An FDA inspection of CardioMEMS, Inc. from November 15-30, 2011, revealed serious violations of 21 CFR Part 812 (Investigational Device Exemptions) and Part 50 (Protection of Human Subjects) concerning their CHAMPION clinical study (IDE G060187) for the CardioMEMS HF Pressure Measurement System. The inspection aimed to ensure compliance and data validity.

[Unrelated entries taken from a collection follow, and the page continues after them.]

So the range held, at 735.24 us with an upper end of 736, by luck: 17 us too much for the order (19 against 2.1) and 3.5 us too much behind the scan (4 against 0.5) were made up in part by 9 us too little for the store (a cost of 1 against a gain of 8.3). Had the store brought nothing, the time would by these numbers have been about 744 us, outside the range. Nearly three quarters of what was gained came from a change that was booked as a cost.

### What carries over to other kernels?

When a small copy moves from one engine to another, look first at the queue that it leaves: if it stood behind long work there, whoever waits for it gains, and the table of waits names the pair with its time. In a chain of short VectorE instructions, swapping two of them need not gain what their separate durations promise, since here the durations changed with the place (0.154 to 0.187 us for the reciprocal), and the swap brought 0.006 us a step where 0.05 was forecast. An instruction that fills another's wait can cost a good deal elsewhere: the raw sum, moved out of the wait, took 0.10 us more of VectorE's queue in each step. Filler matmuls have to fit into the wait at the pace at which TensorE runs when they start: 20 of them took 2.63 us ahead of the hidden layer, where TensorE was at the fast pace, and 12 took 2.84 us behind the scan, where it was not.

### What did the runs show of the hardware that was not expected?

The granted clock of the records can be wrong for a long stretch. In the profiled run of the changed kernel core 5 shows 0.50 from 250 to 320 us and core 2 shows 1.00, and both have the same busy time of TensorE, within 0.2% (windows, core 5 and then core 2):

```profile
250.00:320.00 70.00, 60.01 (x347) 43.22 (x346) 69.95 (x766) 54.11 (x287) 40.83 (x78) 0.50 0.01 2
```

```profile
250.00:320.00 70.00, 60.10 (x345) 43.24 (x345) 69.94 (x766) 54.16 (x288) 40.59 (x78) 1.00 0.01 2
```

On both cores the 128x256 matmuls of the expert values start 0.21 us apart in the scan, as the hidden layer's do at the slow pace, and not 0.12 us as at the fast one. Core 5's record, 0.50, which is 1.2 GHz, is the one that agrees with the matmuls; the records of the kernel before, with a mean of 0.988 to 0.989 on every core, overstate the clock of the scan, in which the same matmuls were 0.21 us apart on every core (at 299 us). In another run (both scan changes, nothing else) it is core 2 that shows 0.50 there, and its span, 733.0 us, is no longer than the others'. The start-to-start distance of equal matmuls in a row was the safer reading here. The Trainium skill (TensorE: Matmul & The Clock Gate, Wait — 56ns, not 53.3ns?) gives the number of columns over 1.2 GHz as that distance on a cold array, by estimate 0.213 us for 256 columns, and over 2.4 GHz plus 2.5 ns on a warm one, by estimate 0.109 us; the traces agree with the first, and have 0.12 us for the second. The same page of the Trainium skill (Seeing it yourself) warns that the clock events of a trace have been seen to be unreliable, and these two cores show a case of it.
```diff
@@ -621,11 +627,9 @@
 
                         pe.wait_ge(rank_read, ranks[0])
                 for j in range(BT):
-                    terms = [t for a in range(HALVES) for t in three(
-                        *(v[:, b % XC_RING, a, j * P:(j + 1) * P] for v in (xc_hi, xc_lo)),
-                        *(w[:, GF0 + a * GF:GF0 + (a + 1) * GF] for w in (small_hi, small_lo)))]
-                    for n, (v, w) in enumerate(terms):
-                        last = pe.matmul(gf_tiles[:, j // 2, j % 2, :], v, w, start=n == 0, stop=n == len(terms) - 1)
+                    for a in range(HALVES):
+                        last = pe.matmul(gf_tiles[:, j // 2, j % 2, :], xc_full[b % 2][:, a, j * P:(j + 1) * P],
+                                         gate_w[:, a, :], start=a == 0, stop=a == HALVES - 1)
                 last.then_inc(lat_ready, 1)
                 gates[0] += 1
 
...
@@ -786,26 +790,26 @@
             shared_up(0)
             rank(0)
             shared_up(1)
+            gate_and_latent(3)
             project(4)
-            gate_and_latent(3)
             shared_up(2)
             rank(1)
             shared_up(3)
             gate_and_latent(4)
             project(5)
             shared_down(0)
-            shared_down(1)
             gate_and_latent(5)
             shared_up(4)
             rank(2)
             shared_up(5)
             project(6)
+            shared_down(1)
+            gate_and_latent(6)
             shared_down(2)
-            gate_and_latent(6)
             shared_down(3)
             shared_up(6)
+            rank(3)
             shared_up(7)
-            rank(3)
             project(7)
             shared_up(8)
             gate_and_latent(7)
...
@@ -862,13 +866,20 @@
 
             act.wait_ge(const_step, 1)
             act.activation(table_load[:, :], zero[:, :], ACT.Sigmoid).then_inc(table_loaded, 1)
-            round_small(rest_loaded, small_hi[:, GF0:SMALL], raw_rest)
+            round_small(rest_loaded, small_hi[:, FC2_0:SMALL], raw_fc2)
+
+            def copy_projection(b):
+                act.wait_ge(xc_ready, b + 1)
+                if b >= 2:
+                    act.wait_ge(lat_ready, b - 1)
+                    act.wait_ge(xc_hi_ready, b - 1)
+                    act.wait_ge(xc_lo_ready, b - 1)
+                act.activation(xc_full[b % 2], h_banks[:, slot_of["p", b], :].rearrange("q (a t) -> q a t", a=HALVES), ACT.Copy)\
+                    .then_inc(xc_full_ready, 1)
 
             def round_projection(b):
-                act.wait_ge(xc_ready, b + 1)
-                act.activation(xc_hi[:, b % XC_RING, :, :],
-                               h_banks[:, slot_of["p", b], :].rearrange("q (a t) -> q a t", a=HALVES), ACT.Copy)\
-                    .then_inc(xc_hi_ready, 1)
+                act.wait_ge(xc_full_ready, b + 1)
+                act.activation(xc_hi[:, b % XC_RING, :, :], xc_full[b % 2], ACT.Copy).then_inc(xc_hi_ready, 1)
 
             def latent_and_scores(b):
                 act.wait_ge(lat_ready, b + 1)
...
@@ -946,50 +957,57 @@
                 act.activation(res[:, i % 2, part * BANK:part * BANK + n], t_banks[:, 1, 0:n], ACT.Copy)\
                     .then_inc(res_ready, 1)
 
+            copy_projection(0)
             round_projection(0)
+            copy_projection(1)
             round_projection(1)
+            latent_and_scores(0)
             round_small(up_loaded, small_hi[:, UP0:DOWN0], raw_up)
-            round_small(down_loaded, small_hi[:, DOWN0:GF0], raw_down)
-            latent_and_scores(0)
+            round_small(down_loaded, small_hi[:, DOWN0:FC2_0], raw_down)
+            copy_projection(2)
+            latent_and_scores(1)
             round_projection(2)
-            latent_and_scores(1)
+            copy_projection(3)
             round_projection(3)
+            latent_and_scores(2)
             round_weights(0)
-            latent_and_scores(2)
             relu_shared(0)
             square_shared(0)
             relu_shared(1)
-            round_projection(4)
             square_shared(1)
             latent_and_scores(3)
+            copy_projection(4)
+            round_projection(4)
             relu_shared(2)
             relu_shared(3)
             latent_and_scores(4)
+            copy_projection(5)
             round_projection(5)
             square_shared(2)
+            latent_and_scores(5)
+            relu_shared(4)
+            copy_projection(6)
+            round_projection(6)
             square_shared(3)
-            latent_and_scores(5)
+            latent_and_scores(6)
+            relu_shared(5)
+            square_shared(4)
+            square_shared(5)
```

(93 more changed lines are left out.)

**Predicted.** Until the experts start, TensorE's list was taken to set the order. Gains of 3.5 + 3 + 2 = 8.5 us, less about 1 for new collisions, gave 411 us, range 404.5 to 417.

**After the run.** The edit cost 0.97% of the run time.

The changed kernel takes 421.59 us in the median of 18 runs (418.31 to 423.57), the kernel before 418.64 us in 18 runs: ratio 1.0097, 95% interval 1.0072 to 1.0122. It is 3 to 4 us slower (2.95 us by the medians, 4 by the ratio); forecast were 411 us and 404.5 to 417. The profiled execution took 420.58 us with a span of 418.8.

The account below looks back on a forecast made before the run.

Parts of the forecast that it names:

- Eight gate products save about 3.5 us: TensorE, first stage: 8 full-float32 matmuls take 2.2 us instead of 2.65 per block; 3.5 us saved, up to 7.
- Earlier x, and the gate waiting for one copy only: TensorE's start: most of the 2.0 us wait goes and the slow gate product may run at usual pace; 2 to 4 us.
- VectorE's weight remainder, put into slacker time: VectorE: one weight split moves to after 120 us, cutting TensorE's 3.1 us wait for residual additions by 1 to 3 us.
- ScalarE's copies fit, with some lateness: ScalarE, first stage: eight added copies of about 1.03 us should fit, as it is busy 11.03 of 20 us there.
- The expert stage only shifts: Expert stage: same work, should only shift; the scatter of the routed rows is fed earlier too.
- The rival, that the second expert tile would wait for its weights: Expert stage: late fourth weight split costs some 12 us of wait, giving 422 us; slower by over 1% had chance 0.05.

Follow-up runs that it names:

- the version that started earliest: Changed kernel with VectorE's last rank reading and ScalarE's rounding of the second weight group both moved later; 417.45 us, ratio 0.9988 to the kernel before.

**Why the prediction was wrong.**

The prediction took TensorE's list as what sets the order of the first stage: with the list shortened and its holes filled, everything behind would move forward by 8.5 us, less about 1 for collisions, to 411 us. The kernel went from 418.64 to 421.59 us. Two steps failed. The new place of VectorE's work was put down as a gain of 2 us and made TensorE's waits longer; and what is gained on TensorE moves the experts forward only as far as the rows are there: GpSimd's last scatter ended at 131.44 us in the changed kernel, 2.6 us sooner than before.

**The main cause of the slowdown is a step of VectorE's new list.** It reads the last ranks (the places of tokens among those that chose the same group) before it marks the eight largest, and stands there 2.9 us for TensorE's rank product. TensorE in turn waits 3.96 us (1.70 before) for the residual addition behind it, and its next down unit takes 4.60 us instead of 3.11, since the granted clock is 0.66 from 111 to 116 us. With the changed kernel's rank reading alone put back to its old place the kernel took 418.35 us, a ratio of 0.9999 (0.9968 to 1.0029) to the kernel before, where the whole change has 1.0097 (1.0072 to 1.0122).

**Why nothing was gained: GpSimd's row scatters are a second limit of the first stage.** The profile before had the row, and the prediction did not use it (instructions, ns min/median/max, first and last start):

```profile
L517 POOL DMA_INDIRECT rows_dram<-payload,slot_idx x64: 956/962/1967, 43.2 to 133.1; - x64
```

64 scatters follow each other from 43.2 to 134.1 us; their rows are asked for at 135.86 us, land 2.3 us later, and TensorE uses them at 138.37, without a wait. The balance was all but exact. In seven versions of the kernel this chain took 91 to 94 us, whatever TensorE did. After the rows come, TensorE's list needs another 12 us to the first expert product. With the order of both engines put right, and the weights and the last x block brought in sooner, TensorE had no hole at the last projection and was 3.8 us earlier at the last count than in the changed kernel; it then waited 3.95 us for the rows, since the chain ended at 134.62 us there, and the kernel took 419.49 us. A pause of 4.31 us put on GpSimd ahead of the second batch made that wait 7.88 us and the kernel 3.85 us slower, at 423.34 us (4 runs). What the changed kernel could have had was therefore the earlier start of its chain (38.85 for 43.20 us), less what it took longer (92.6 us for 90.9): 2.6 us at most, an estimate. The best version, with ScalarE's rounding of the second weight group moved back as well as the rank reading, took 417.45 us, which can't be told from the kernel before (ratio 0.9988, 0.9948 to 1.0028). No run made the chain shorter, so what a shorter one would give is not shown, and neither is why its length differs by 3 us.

Key violations include: 1) Failure to submit an accurate investigational plan and protocol (21 CFR 812.20(b)(2), 812.25(b)), as the firm made clinical recommendations to investigators not detailed in the approved protocol, compromising study validity and results. 2) Failure to maintain accurate, complete, and current correspondence records (21 CFR 812.140(b)(1)), evidenced by discrepancies in emails to FDA and an altered Device Return Form, raising concerns about data integrity and subject safety. 3) Failure to provide investigators with necessary information (21 CFR 812.40), as the firm evaluated a study subject at its facility without informing the clinical investigator or obtaining IRB review. 4) Failure to include a complete description of procedures in the informed consent (21 CFR 50.25(a)(1)), specifically omitting the firm's clinical recommendations to investigators. These deficiencies raise significant questions about the reliability of effectiveness data for PMA P100045 and the safety/effectiveness of the device without the firm's intervention. CardioMEMS must provide documentation of corrective actions, including projected completion dates and a monitoring plan, within 15 working days to prevent further regulatory action.